Gilead, riding high from HIV sales boost, charts course for long-acting PrEP launch

With Gilead Sciences' long-acting lenacapavir unlocking a reinvigorated focus on the pre-exposure prophylaxis (PrEP) market and growth in its three therapeutic areas driving momentum beyond HIV, the company appears to be firing on all cylinders as it approaches a crucial summer HIV launch. 

The California-based drugmaker posted a total sales increase of 7% in the fourth quarter, generating $7.5 billion in quarterly revenues and beating analyst consensus estimates of $7.1 billion. 

Thanks to Biktarvy's $3.8 billion in quarterly sales, Gilead's HIV franchise delivered a 16% sales increase during the fourth quarter. The HIV division, with $5.5 billion in quarterly sales, represented around 73% of the company's overall top line.

Much of the company's excitement these days centers on lenacapavir, its twice-yearly HIV PrEP candidate that’s currently marketed as multidrug-resistant HIV treatment Sunlenca.

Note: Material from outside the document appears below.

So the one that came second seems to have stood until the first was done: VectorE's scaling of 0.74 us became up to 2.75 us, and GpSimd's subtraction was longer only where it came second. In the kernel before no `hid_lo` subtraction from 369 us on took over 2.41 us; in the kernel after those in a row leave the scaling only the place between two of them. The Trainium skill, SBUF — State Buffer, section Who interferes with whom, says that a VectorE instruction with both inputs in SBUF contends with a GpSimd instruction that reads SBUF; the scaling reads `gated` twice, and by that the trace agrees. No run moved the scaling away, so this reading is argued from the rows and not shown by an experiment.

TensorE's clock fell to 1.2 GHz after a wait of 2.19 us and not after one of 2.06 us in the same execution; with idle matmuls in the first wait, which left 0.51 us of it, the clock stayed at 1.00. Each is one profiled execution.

Launch preparations for the med's PrEP use are “well underway," Gilead CEO Daniel O’Day told analysts on a Tuesday conference call.

After lenacapavir last year delivered a 96% reduction in HIV infections compared with background HIV incidence in one study—and previously showed 100% efficacy in another—the company is setting its sights on a summer U.S. launch, followed by a European rollout later in the year.

In addition, through the European Medicines Agency’s EU-Medicines for all program, Europe’s review of the drug can help speed up access in more than 100 countries, Gilead's chief commercial officer Johanna Mercier pointed out on the call.

Outside of HIV, Gilead's oncology franchise ended the year in the growth category, as well. The company's cancer treatments pulled down $843 million in fourth-quarter sales, representing a 10% jump from the same period in 2023. 

In oncology, much of the growth can be attributed to antibody-drug conjugate Trodelvy, which is benefiting from increased demand and continued market leadership in second-line metastatic triple-negative breast cancer, according to a company presentation (PDF) on Tuesday.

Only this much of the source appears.